Exercise aim: Each line that includes "round" must be copied from the records.

Extracted records:
§ §

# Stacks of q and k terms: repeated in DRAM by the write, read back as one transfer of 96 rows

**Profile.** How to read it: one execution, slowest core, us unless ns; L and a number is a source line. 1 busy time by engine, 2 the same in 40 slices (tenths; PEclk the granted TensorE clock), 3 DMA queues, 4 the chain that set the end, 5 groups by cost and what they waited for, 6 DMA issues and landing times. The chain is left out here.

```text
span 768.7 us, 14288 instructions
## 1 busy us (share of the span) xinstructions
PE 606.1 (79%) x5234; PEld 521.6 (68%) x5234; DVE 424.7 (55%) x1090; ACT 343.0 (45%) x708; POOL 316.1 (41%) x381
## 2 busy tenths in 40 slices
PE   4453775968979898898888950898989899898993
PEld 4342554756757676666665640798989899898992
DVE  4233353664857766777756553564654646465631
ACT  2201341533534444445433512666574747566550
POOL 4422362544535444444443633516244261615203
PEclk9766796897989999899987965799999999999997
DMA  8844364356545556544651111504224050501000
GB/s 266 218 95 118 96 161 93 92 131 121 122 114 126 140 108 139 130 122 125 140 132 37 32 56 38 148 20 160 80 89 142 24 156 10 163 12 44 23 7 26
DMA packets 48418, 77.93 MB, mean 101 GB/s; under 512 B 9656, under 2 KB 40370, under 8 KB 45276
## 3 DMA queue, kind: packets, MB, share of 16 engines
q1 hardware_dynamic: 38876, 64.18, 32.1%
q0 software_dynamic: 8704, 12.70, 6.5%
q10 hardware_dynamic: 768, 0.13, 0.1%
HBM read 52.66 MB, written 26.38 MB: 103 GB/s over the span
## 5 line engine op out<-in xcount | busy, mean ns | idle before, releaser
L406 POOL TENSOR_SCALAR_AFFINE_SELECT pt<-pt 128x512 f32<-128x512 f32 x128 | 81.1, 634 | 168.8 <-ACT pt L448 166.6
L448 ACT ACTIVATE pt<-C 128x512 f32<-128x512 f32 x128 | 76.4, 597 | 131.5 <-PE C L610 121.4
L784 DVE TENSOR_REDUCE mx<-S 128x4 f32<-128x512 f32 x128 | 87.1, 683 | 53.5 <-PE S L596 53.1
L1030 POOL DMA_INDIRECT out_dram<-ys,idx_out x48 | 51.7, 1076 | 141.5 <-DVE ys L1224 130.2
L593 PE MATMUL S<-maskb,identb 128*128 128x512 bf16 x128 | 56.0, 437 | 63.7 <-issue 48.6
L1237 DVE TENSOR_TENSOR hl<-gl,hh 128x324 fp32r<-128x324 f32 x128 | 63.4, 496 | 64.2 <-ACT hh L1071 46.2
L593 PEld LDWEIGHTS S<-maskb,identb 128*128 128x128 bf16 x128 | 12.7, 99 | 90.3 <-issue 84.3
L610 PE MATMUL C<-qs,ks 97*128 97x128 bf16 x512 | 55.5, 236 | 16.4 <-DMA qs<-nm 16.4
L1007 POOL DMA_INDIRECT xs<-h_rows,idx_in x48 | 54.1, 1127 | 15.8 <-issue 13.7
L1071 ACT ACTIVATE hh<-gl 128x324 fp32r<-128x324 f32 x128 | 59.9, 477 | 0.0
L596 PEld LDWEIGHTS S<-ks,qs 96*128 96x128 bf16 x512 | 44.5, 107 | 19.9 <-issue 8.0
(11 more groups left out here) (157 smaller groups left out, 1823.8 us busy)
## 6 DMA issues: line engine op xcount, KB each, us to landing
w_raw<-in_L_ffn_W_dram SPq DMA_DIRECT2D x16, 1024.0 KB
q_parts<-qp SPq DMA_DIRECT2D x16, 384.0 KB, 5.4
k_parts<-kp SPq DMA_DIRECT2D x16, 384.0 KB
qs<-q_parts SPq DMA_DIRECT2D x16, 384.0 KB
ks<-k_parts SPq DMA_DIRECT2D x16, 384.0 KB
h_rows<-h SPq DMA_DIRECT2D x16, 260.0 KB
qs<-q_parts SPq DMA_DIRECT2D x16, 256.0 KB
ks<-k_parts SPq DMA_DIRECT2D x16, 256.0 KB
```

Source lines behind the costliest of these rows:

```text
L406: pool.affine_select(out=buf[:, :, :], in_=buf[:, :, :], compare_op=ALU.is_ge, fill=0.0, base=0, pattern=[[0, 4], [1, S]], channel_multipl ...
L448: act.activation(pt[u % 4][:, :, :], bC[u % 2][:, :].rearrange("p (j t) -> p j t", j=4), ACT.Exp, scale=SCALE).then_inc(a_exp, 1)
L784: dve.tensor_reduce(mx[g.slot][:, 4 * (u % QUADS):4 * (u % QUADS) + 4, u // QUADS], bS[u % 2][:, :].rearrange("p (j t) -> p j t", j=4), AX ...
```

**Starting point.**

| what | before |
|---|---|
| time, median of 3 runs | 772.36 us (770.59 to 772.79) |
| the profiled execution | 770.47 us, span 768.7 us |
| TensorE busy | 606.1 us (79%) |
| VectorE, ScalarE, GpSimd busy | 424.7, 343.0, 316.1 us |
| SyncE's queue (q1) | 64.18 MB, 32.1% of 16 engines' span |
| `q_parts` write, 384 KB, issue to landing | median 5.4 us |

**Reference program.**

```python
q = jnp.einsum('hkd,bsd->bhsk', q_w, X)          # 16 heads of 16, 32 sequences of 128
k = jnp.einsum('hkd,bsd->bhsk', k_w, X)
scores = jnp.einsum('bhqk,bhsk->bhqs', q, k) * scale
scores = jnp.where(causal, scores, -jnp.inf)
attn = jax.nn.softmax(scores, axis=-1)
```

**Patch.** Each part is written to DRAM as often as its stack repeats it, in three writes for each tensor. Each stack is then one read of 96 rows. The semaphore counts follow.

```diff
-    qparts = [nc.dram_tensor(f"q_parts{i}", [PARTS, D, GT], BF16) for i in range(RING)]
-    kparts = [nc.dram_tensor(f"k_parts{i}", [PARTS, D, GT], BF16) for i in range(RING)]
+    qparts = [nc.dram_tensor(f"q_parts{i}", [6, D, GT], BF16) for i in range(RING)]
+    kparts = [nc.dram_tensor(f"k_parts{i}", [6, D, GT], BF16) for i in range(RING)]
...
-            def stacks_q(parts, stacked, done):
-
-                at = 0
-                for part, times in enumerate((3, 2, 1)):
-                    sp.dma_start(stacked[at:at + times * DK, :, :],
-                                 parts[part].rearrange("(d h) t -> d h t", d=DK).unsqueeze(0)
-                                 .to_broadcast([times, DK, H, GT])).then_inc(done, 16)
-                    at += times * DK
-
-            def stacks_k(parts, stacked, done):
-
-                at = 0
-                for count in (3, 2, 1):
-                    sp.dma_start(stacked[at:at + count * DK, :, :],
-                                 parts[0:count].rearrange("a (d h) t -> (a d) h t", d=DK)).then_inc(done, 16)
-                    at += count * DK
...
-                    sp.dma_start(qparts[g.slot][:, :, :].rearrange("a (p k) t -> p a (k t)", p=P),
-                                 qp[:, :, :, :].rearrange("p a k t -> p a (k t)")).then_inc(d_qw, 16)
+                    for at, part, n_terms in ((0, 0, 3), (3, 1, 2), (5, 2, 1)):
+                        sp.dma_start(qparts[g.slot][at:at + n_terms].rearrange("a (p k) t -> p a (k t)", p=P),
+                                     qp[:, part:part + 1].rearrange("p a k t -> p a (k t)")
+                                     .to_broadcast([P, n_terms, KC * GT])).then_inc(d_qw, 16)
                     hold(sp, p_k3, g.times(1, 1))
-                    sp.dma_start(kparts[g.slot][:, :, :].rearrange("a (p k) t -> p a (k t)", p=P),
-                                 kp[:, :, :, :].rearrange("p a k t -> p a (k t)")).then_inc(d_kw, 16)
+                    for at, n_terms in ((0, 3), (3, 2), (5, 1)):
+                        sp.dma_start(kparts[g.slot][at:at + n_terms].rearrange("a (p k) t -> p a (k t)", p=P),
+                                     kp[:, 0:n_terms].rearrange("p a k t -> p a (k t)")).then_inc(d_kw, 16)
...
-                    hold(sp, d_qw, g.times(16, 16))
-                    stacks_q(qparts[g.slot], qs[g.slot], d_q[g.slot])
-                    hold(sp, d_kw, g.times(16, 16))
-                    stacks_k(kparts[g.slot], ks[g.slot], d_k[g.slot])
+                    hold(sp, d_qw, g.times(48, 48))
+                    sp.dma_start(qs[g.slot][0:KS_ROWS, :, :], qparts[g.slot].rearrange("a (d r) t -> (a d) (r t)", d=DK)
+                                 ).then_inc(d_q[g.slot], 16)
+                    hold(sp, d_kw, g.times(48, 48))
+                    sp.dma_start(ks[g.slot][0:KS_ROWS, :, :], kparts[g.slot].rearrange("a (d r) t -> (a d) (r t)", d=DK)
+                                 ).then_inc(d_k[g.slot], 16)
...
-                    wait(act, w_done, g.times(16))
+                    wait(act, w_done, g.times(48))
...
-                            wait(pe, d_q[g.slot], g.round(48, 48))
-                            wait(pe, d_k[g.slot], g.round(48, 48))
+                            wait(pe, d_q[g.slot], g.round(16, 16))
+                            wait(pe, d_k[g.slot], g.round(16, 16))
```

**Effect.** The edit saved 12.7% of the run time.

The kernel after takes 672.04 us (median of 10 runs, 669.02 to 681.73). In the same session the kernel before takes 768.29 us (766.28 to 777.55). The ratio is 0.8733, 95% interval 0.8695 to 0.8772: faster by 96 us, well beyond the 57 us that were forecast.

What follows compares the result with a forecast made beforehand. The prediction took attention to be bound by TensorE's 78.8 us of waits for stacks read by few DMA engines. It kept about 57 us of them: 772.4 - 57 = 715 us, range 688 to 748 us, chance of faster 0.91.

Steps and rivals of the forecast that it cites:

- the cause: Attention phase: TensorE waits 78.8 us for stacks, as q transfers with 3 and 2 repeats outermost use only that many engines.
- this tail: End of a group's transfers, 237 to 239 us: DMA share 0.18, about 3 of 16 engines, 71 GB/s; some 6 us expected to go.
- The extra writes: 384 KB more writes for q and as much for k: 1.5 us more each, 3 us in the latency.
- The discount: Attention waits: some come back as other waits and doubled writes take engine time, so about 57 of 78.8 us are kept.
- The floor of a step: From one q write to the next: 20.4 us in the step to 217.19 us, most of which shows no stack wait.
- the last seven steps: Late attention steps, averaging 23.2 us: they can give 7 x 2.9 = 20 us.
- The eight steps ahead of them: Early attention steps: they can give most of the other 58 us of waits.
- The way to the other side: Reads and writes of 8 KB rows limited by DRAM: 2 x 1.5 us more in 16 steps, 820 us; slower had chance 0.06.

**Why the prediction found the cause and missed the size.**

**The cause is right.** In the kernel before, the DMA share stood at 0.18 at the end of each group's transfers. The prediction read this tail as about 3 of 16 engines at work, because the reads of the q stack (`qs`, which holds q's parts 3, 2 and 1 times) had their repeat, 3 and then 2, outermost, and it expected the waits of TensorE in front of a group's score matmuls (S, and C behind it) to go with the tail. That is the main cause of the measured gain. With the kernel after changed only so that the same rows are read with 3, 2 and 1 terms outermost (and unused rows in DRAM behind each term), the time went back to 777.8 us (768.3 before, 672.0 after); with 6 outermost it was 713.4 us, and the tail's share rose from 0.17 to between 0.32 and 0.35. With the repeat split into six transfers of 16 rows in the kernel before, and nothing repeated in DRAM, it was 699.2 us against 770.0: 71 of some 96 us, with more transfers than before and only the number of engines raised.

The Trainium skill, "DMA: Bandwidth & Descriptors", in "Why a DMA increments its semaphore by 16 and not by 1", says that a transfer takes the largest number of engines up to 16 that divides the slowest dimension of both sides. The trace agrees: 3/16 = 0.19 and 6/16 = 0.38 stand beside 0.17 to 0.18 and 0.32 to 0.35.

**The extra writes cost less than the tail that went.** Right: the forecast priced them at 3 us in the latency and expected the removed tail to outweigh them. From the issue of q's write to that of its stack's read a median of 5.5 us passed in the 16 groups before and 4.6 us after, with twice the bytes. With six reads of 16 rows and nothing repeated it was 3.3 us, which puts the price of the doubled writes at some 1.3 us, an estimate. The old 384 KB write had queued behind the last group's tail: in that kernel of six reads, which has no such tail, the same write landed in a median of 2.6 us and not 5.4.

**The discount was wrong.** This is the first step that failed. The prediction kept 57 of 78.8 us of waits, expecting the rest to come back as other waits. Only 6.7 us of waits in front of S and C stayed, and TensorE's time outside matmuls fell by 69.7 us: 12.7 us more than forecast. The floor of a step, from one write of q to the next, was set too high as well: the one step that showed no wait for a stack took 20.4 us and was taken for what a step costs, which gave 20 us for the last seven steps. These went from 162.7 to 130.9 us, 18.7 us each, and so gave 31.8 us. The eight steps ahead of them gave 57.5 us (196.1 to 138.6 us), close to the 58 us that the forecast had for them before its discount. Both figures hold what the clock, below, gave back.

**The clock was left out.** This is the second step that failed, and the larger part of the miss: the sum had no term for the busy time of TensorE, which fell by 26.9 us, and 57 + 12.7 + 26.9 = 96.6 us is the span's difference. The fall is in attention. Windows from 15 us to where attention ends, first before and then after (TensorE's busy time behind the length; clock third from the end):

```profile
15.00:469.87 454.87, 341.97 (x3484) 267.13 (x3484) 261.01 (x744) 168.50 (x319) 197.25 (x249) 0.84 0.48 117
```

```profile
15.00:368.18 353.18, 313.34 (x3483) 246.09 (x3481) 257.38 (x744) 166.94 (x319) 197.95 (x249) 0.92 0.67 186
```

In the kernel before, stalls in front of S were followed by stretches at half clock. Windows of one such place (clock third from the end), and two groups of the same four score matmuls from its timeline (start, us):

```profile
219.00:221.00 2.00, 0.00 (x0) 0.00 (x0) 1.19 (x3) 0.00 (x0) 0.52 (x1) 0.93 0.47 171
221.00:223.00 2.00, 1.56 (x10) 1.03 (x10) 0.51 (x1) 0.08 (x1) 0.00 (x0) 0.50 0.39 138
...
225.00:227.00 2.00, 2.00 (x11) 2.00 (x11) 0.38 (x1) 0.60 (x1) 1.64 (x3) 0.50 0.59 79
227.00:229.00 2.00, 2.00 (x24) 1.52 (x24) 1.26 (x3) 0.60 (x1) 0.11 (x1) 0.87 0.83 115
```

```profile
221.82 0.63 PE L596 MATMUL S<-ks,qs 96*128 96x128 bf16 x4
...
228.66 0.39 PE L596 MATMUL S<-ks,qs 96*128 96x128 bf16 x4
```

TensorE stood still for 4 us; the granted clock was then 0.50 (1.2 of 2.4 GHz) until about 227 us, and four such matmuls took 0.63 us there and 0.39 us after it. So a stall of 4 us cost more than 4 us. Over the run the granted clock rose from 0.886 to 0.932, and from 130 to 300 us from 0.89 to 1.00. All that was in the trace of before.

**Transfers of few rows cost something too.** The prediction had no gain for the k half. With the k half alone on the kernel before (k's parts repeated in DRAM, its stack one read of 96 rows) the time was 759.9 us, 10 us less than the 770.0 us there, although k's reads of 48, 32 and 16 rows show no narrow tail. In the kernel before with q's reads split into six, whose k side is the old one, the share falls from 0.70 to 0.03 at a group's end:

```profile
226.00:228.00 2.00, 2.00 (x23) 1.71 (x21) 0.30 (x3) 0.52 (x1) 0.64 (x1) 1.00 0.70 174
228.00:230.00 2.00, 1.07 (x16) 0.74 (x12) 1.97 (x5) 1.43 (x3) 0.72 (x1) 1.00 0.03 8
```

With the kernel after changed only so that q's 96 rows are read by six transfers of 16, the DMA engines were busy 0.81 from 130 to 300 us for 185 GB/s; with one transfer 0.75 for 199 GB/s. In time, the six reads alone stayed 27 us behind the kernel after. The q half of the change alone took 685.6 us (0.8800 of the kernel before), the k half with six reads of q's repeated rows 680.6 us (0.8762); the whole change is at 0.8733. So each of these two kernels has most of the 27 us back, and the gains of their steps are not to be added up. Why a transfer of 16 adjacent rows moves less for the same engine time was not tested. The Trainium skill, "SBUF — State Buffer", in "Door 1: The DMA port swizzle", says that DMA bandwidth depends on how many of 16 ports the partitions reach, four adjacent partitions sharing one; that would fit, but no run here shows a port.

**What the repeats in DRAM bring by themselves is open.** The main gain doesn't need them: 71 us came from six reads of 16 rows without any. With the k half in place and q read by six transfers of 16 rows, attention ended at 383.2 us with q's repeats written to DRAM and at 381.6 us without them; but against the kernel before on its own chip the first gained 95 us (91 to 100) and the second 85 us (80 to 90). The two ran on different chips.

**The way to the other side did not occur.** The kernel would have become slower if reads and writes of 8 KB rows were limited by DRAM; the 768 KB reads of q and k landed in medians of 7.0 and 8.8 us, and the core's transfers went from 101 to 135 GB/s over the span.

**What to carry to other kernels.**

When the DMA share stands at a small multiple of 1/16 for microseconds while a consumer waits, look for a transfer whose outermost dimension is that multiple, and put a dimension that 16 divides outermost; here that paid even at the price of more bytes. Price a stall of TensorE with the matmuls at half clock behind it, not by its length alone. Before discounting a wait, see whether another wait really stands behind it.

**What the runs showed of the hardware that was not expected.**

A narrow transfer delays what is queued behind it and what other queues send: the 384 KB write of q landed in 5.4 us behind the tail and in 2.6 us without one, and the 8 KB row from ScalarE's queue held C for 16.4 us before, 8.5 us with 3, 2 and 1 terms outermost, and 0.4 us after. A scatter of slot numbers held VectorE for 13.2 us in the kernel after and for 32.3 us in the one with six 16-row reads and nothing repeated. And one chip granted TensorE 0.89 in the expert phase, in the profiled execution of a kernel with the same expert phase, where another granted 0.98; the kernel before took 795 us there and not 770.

§ §

Task solution:
-                            wait(pe, d_q[g.slot], g.round(48, 48))
-                            wait(pe, d_k[g.slot], g.round(48, 48))
+                            wait(pe, d_q[g.slot], g.round(16, 16))
+                            wait(pe, d_k[g.slot], g.round(16, 16))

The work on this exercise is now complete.